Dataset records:
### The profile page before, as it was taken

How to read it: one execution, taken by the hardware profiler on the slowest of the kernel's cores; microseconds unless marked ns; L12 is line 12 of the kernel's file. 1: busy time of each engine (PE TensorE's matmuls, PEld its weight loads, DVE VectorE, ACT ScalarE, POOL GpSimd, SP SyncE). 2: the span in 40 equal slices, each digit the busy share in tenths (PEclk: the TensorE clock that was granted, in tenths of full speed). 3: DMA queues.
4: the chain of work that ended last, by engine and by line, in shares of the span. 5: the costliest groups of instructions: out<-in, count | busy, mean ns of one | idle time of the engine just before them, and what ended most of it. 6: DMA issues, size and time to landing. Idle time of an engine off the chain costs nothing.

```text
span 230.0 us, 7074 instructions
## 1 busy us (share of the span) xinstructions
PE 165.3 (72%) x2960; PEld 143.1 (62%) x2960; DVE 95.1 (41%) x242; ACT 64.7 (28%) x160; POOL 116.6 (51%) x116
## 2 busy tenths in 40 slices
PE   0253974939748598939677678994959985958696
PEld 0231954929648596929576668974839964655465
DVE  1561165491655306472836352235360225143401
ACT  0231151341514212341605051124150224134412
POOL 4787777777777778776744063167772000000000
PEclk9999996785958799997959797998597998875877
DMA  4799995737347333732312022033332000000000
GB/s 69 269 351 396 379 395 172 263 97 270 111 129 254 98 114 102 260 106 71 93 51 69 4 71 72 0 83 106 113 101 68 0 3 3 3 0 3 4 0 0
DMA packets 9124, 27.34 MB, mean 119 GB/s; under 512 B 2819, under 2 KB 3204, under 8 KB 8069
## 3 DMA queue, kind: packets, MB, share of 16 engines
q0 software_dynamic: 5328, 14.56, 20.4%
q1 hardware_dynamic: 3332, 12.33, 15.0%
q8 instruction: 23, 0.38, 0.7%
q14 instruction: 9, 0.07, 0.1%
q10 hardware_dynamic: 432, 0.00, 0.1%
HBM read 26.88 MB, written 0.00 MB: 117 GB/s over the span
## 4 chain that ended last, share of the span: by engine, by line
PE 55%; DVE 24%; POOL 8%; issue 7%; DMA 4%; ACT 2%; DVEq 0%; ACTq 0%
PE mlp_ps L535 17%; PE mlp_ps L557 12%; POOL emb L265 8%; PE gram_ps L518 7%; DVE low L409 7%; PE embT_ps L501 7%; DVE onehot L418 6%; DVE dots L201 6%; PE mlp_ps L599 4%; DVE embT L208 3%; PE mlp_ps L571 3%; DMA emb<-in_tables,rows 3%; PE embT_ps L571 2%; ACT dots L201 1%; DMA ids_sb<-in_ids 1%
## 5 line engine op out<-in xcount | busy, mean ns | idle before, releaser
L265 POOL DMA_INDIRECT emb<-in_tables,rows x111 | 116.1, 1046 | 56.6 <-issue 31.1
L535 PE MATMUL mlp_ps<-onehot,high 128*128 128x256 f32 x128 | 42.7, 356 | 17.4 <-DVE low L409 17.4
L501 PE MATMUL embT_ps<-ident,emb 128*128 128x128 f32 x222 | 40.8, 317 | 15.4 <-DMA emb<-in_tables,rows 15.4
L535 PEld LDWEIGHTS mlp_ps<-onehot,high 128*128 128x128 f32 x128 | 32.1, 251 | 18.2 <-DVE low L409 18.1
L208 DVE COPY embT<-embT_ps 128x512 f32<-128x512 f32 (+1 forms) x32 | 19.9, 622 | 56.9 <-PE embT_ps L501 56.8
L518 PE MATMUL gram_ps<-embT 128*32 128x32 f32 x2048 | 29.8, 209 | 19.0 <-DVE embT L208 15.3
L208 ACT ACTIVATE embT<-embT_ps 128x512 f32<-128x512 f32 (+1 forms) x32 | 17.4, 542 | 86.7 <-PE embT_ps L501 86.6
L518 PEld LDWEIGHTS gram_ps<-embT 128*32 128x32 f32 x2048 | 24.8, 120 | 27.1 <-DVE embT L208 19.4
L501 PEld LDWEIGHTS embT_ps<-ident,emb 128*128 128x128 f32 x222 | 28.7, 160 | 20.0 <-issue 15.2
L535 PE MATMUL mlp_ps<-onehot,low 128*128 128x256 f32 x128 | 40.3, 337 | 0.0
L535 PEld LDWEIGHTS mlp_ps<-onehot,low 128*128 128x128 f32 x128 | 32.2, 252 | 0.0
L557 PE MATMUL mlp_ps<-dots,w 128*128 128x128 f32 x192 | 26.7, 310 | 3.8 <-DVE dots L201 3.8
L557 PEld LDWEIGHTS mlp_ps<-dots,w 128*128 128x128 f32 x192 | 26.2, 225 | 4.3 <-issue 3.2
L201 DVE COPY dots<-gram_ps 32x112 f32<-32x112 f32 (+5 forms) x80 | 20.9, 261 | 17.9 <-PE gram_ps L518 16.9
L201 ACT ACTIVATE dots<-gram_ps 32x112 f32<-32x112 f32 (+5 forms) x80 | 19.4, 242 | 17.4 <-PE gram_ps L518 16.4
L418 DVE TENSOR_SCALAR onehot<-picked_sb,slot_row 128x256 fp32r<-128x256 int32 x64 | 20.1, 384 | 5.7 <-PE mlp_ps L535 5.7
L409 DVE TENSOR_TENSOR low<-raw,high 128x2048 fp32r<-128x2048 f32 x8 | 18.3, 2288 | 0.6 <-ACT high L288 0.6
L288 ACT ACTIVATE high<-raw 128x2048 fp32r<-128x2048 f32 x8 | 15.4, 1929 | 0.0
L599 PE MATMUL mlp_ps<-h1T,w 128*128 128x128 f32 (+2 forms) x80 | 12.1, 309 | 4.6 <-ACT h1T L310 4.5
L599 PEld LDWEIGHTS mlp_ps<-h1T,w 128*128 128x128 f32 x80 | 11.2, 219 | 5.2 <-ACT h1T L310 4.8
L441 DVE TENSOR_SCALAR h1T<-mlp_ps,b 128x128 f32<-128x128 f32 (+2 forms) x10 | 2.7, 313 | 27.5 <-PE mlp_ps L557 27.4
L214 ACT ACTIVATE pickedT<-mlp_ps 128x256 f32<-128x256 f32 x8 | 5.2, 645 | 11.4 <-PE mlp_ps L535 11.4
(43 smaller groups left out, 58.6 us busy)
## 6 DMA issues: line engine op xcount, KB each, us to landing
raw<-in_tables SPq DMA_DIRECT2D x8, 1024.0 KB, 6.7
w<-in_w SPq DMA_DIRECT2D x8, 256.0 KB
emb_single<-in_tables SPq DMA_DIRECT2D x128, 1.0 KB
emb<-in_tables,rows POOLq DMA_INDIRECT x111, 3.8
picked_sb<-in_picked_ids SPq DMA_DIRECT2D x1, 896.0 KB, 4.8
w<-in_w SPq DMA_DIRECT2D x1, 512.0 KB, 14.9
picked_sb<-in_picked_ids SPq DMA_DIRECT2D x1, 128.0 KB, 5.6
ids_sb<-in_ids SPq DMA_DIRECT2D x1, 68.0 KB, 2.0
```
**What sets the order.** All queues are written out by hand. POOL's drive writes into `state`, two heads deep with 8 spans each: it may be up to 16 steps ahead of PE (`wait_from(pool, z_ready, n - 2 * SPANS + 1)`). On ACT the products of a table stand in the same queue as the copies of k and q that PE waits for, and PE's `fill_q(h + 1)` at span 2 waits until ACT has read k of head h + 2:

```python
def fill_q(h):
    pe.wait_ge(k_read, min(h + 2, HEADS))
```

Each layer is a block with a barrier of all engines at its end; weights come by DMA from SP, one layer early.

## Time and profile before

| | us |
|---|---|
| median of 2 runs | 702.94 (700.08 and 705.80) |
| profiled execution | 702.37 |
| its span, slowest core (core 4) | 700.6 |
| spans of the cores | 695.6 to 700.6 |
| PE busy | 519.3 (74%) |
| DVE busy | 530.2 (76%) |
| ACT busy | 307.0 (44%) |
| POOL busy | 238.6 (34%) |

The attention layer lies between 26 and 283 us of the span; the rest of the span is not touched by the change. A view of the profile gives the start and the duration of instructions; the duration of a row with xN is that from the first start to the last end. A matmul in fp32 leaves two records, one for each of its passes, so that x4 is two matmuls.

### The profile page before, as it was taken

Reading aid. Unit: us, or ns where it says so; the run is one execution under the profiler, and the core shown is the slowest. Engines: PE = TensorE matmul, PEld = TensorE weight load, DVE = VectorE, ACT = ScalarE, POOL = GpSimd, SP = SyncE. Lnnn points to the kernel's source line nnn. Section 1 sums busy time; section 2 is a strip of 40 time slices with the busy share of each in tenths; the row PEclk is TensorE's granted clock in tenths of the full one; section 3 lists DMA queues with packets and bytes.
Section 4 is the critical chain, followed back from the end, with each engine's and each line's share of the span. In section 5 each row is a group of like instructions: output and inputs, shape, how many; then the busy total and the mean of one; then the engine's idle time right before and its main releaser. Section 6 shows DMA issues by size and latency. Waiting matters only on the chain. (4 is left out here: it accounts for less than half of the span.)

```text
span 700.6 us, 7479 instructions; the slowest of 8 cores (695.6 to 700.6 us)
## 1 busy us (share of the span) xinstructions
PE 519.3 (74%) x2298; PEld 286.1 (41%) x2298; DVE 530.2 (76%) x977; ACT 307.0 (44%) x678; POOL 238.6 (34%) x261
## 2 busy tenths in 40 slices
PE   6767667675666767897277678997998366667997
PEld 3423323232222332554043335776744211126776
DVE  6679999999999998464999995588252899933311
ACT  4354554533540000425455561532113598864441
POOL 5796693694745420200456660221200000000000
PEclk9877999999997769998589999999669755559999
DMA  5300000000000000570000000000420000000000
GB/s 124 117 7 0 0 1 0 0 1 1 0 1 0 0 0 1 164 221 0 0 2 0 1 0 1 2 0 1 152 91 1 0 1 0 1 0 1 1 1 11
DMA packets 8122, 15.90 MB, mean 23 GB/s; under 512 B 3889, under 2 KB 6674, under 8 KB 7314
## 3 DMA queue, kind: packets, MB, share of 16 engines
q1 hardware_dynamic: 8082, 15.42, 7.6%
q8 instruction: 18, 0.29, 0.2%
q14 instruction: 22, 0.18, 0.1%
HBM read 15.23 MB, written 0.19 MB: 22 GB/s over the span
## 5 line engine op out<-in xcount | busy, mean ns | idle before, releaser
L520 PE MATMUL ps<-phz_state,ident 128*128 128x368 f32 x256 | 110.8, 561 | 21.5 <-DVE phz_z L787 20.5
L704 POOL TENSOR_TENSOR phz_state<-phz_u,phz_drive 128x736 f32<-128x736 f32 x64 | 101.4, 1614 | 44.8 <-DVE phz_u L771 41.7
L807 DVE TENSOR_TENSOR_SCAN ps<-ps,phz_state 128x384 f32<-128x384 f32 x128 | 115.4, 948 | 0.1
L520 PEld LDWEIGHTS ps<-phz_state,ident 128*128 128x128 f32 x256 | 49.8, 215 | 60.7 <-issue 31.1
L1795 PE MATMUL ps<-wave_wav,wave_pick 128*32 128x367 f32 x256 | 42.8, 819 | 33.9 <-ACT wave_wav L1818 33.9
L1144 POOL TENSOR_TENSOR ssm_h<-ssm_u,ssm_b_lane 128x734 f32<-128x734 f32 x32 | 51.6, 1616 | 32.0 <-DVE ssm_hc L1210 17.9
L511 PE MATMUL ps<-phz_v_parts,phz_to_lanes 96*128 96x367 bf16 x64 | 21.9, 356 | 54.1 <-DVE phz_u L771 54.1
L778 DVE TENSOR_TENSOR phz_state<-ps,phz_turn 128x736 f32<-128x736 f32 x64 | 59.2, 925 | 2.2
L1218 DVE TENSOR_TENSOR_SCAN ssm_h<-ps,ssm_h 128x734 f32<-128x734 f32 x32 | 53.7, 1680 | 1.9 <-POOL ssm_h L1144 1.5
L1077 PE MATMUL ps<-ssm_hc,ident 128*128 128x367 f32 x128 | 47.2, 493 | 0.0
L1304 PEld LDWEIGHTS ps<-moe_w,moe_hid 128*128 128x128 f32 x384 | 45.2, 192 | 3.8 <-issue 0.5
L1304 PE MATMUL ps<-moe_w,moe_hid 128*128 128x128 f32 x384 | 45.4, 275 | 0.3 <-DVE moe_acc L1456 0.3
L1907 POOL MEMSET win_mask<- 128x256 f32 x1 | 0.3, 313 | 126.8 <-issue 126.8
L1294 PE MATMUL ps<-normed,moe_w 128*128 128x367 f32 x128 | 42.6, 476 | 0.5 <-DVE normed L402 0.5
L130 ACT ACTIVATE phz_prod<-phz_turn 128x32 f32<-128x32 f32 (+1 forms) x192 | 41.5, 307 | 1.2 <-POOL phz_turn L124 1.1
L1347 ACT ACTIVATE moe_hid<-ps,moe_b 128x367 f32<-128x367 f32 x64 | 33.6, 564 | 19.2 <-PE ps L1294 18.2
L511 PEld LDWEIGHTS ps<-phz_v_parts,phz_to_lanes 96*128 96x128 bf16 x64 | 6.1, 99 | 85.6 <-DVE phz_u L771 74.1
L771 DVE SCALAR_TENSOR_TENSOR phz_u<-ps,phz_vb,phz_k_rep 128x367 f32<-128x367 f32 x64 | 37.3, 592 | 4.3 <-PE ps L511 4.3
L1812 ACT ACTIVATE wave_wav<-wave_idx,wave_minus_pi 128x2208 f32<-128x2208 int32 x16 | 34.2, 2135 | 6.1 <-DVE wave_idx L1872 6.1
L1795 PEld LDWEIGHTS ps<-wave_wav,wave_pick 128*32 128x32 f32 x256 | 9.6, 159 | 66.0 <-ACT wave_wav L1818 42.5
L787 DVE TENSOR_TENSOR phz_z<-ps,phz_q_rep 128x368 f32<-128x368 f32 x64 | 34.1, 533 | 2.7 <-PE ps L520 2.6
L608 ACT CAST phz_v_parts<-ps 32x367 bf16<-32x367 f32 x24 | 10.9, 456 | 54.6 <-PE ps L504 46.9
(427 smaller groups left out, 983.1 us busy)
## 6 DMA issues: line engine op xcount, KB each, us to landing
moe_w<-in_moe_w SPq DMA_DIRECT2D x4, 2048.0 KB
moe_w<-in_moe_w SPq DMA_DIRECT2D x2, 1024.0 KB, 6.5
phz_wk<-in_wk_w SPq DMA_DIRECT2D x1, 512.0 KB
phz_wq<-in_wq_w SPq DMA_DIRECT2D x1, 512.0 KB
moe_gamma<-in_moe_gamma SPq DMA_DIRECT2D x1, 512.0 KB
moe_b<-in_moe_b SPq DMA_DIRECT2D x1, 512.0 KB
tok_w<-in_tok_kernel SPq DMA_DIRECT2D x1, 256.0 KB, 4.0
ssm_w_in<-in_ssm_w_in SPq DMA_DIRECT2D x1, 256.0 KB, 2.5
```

= Your instructions =
Which lines in the records contain the word "groups"? Copy each one.

= Exercise answer =
4: the chain of work that ended last, by engine and by line, in shares of the span. 5: the costliest groups of instructions: out<-in, count | busy, mean ns of one | idle time of the engine just before them, and what ended most of it. 6: DMA issues, size and time to landing. Idle time of an engine off the chain costs nothing.
(43 smaller groups left out, 58.6 us busy)
(427 smaller groups left out, 983.1 us busy)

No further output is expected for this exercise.